One of the things that drove the race for the moon was us losing the space race with the Soviet Union. Having that big a Cold War enemy was a huge boost in one respect (mandates to educate the population and advance science) and a huge detractor in another (who-knows-how-many trillions of dollars wasted on a nuclear arms race that neither side actually needed to participate in.)
I think the times are different now:
- Education isn't seen as a guarantee of a decent job anymore, so fewer people are spending the money and effort on it.
- Decent jobs are no longer guaranteed either, so people are more concerned with day to day survival than long-term planning.
- We don't have a huge boogeyman like the USSR ready to wipe us out the second we let up the pressure...the closest thing now is China, and they're our biggest trade partners.
- Media is more fragmented. You can argue either side of this point, but the world was a lot simpler when there were only 3 TV networks, a much longer news cycle and newspapers of record that did real journalism. Now no one can make any sort of controversial move without 200 news analysts jumping all over it and putting forth their opinion as fact.
- People don't trust large institutions or governments, who are often the only entities big or powerful enough to mandate huge changes or push science forward. (Example: AT&T funding Bell Labs with phone company revenues leading to breakthrough inventions, or the US funding Apollo and other NASA programs.)
I think that some of these factors make it impossible to be "first" in key areas, simply because no one is willing to stick their neck out and invest the time, effort or resources.
Considering that you don't seem to be aware that the Preamble were goals of the Constitution, NOT powers granted by the Constitution to the Federal Government, it's kind of embarrassing that you think that that's relevant to the Federal Government....

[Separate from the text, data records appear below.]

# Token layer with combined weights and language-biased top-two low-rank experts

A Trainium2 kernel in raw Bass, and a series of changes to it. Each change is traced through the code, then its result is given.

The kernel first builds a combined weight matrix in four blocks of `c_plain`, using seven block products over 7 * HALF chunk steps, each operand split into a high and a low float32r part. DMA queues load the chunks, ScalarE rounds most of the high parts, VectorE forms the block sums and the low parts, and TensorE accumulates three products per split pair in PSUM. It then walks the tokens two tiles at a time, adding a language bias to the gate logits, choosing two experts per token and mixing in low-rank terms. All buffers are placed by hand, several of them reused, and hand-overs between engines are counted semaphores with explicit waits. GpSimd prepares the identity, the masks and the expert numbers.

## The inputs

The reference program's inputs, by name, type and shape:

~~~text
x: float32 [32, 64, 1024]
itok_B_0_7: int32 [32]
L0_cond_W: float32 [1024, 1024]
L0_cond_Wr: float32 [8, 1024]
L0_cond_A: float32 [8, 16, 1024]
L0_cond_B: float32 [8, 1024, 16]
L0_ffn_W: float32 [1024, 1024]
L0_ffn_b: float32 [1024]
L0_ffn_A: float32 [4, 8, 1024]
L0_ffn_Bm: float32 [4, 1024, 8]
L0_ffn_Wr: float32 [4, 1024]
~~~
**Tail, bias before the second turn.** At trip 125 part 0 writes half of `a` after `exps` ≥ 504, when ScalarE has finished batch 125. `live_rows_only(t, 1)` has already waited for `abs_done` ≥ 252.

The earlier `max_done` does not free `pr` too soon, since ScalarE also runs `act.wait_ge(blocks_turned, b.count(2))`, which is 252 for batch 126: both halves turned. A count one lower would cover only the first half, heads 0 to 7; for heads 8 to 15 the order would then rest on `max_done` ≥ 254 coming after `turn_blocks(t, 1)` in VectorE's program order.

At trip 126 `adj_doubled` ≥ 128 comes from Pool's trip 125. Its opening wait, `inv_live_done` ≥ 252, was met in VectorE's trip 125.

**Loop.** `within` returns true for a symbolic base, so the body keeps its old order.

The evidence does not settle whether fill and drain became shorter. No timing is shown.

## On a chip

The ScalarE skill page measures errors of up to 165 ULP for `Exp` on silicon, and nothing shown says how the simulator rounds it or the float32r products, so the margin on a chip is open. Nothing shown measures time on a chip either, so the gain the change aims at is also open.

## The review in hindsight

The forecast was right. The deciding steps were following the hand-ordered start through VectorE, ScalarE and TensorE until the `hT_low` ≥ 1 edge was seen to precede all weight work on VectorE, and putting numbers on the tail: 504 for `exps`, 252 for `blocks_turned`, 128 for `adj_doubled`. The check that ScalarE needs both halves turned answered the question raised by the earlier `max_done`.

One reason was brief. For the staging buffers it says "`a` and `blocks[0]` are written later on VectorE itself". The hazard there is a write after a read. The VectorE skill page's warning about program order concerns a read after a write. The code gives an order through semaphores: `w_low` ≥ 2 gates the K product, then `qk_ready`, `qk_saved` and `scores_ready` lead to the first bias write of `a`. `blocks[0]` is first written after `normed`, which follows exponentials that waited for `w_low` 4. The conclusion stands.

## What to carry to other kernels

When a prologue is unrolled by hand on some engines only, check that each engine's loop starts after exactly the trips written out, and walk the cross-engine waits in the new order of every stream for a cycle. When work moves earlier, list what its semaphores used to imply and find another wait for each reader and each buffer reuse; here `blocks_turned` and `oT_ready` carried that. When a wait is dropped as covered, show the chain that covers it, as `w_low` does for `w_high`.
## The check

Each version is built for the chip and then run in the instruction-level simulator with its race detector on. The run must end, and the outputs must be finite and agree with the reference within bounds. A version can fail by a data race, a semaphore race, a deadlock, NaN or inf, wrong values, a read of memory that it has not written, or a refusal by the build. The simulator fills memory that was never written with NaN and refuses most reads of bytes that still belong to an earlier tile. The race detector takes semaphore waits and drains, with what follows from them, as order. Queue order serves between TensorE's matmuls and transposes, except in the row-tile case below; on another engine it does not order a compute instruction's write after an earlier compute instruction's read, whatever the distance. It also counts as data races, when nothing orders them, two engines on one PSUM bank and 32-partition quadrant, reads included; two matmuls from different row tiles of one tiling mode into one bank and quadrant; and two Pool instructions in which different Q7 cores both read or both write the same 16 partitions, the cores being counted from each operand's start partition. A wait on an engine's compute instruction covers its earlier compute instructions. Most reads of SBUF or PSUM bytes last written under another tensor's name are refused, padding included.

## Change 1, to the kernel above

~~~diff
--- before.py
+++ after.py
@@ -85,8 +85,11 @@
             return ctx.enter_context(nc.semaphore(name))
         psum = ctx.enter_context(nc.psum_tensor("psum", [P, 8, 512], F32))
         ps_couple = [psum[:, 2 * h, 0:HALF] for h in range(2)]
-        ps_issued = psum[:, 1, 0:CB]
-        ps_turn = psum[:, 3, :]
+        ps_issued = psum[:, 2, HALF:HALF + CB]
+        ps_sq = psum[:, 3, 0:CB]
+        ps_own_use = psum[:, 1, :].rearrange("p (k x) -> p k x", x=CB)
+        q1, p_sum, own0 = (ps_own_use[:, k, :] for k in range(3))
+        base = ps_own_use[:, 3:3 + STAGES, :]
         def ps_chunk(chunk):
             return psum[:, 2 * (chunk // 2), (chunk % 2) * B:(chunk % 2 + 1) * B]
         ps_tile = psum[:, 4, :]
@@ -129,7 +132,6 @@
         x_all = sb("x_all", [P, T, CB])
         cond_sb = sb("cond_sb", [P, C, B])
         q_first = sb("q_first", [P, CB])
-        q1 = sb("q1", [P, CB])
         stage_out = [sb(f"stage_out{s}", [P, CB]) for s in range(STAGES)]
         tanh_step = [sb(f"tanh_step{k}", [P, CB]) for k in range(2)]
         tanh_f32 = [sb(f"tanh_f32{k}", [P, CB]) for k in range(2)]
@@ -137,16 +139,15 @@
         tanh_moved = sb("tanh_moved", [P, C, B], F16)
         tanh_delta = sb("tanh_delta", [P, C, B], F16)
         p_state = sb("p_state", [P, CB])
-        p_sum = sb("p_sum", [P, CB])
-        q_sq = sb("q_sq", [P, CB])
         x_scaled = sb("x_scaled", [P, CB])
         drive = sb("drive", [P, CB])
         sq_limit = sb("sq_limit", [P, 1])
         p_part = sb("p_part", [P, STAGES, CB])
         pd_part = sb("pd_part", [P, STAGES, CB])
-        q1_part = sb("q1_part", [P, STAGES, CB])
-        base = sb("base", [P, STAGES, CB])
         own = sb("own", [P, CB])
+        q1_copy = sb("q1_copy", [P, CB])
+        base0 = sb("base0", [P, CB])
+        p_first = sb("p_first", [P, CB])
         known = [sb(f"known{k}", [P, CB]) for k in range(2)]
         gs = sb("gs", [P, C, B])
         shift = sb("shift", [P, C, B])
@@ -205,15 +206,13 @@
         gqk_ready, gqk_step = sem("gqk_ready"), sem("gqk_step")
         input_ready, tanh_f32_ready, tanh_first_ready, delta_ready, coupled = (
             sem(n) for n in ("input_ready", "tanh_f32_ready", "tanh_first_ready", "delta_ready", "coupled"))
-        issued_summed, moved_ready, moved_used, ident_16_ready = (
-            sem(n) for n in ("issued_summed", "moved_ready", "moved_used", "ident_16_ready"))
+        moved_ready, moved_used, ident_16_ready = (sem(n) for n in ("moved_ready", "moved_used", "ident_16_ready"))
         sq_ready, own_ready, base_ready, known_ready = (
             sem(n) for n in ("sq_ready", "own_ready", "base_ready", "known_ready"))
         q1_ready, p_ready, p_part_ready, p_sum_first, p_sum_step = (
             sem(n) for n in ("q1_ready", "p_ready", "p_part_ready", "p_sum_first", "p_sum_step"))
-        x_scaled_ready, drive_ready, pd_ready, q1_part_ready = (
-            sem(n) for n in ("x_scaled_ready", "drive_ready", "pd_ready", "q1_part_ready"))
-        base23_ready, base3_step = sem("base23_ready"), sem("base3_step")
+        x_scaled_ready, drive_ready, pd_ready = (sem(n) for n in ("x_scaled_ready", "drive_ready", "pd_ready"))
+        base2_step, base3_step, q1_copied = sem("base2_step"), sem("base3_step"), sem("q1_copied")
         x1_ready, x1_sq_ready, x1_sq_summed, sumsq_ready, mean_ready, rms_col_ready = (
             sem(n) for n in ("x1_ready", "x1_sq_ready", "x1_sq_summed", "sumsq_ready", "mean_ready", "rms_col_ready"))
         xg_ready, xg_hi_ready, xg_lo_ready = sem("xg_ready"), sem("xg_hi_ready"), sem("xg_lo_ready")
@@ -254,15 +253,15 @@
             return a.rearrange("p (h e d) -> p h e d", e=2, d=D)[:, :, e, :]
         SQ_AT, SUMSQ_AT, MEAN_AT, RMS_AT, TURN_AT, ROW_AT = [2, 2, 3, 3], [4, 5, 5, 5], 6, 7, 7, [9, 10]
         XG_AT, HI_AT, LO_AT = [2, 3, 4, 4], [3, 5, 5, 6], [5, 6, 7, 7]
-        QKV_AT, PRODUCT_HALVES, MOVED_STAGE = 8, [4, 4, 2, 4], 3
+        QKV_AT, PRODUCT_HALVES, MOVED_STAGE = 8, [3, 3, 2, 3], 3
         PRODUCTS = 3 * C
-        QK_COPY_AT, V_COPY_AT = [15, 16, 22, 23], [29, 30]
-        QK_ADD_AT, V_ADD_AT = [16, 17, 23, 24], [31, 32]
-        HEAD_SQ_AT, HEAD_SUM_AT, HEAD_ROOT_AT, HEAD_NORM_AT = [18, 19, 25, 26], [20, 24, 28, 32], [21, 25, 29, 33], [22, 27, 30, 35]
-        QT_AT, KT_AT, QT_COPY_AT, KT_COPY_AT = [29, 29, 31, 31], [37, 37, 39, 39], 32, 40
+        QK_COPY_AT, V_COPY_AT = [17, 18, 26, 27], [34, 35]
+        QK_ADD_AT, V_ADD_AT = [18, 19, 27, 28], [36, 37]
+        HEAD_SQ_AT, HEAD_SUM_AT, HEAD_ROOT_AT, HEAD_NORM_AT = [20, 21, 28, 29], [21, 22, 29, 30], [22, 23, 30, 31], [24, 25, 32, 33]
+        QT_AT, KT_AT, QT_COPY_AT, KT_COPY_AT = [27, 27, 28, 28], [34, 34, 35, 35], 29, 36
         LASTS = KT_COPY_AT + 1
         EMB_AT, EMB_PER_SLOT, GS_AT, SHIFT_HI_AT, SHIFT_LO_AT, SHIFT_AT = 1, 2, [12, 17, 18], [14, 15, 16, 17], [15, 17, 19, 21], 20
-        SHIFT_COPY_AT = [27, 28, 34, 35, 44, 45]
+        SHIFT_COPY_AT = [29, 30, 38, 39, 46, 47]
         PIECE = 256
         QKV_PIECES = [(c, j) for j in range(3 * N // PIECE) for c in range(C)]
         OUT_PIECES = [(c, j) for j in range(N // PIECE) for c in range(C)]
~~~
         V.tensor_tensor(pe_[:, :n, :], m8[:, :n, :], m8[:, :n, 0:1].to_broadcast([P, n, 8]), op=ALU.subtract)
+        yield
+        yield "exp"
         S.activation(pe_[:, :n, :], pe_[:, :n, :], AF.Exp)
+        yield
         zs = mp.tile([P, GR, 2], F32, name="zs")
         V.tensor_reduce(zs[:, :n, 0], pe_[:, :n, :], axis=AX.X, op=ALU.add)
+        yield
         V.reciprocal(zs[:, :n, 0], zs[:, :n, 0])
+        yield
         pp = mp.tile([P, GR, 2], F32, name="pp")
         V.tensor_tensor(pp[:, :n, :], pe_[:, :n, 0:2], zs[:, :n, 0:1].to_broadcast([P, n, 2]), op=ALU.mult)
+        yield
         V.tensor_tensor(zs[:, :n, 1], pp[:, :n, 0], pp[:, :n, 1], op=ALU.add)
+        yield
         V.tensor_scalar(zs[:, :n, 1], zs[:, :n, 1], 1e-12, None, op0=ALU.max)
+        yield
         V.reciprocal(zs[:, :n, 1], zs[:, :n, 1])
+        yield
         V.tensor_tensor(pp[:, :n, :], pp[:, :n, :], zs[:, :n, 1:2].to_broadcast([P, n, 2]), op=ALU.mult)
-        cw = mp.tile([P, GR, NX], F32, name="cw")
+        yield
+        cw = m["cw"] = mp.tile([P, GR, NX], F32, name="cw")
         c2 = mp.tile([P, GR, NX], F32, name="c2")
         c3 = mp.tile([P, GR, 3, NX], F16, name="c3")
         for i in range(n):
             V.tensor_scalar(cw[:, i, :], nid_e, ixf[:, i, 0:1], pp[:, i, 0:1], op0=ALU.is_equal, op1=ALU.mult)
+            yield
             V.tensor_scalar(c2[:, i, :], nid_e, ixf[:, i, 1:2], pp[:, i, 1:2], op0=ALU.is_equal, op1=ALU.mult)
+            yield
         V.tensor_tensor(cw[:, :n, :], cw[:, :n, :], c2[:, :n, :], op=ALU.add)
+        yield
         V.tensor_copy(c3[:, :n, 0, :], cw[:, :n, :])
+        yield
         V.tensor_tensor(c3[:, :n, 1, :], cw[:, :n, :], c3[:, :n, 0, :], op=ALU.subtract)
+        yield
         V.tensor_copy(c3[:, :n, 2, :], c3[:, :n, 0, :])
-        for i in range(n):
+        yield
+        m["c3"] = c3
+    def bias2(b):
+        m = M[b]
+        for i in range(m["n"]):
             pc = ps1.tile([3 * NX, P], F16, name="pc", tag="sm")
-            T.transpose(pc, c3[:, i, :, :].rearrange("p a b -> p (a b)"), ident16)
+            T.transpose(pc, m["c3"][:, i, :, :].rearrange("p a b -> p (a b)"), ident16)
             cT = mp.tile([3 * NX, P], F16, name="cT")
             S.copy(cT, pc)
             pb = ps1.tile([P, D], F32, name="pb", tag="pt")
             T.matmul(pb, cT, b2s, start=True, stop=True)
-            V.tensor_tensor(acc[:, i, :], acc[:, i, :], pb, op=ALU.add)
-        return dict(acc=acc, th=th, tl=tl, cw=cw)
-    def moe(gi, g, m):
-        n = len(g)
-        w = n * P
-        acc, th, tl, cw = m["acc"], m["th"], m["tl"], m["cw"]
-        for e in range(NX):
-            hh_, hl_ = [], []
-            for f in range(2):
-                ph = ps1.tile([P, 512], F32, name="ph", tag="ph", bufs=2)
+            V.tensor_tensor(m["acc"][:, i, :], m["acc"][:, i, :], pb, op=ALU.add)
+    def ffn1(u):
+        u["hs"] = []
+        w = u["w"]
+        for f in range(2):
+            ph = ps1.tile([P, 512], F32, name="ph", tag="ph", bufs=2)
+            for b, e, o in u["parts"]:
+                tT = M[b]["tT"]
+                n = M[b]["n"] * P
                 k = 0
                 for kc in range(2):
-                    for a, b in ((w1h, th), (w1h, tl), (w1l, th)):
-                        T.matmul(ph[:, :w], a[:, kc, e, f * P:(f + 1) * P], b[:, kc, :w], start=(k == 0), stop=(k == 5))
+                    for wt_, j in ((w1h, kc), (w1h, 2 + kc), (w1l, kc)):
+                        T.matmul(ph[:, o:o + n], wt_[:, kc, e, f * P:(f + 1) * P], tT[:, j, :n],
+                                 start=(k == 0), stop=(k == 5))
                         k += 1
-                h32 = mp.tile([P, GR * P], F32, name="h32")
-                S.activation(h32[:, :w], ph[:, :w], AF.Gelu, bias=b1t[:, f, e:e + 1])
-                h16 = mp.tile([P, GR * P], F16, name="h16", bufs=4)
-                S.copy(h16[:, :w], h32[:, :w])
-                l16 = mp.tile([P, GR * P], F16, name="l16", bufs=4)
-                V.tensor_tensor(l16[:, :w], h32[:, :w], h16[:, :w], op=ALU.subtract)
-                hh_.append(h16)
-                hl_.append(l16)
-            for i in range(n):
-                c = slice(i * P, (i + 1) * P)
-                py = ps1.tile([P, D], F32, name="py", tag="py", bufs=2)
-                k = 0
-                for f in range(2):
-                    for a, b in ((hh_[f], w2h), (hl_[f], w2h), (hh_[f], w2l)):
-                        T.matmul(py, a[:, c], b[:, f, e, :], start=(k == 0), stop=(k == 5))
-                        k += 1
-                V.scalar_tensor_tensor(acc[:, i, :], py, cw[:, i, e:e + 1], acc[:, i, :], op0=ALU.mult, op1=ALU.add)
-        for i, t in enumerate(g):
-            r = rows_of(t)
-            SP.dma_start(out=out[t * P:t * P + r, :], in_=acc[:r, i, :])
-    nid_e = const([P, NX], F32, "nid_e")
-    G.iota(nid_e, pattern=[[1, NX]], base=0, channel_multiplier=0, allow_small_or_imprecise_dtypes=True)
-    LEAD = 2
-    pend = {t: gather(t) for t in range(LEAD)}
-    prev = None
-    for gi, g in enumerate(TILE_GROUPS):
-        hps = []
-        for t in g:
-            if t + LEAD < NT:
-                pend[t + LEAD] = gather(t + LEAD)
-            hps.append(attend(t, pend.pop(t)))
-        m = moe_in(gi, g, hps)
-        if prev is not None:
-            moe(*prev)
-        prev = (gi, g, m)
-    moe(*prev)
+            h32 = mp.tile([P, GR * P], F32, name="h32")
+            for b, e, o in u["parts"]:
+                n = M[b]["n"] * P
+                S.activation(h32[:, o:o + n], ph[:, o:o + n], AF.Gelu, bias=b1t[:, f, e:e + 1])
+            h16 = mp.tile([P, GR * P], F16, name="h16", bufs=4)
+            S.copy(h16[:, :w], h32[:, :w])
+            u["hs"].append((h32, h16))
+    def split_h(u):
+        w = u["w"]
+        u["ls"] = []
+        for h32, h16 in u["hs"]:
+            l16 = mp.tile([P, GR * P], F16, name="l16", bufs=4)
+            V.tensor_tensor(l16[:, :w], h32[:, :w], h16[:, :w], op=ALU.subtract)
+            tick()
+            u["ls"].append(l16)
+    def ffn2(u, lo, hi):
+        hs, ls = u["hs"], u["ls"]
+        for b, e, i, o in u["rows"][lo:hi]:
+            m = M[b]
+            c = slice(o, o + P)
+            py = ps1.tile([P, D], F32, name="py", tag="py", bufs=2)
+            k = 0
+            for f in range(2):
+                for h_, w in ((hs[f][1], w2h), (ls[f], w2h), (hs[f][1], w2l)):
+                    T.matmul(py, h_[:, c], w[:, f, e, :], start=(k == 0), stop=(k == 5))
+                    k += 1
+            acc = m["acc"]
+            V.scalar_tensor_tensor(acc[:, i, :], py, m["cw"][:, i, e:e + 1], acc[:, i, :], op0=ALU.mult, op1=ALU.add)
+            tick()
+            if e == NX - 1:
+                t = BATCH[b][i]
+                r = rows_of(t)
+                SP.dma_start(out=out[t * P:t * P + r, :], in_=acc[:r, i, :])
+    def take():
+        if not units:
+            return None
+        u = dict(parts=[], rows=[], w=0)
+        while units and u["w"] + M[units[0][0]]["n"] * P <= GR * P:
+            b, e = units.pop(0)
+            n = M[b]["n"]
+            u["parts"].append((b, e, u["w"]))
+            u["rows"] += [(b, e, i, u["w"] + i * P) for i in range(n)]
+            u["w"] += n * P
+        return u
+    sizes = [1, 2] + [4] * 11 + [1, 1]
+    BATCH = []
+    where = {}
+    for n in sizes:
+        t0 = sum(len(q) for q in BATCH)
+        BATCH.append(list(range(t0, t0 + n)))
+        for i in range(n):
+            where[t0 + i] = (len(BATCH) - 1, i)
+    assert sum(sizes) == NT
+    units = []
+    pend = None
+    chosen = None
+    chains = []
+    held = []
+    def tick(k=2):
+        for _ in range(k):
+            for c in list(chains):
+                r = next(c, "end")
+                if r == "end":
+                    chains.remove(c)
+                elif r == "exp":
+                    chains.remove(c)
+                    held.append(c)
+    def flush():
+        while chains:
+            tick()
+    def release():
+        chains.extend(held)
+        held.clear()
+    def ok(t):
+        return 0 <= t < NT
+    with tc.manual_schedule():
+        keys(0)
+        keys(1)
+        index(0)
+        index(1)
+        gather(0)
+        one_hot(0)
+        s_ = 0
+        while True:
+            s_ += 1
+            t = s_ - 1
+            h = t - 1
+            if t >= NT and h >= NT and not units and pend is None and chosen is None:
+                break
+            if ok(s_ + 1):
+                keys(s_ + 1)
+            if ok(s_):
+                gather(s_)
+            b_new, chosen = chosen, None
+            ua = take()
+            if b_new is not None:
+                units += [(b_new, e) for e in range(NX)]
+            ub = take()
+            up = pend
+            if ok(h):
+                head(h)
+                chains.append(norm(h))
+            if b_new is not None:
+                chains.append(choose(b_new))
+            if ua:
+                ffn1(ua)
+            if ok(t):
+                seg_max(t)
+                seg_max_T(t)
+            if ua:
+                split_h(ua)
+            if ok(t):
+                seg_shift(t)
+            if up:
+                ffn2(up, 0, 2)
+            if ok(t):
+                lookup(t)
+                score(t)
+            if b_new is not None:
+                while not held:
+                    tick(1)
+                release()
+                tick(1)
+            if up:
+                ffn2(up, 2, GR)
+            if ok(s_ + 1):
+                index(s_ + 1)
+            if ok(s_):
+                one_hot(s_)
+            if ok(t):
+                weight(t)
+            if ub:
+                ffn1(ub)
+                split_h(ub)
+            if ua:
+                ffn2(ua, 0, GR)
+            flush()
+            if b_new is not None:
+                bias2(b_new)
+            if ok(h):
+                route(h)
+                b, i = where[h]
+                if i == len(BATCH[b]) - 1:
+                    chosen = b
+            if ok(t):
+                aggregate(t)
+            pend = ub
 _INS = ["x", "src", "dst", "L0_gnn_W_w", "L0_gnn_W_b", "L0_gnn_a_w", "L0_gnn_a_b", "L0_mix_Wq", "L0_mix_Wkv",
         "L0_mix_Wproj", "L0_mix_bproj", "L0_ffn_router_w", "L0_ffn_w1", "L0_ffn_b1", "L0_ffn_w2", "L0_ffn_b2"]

"I do not agree with what you say, but I will defend to the death your right to say it"
Looking at the big picture - 50 years ago no American had to say "Looking at the big picture." I think we are seeing many little signs that the US is losing its importance - even though at the moment it is still the dominant superpower. As to why - who knows. But the completely uncritical way that most citizens of that country can't see any problems is part of the problem. I'm not saying the USA are bad guys, but come on - *look* at what you wrote: "It's way past time for the US to limit it's international involvement and really start serving their own needs with no apologies and let everyone else fend for themselves." If you really feel that the USA isn't serving their own needs on the international arena, you need to read history more.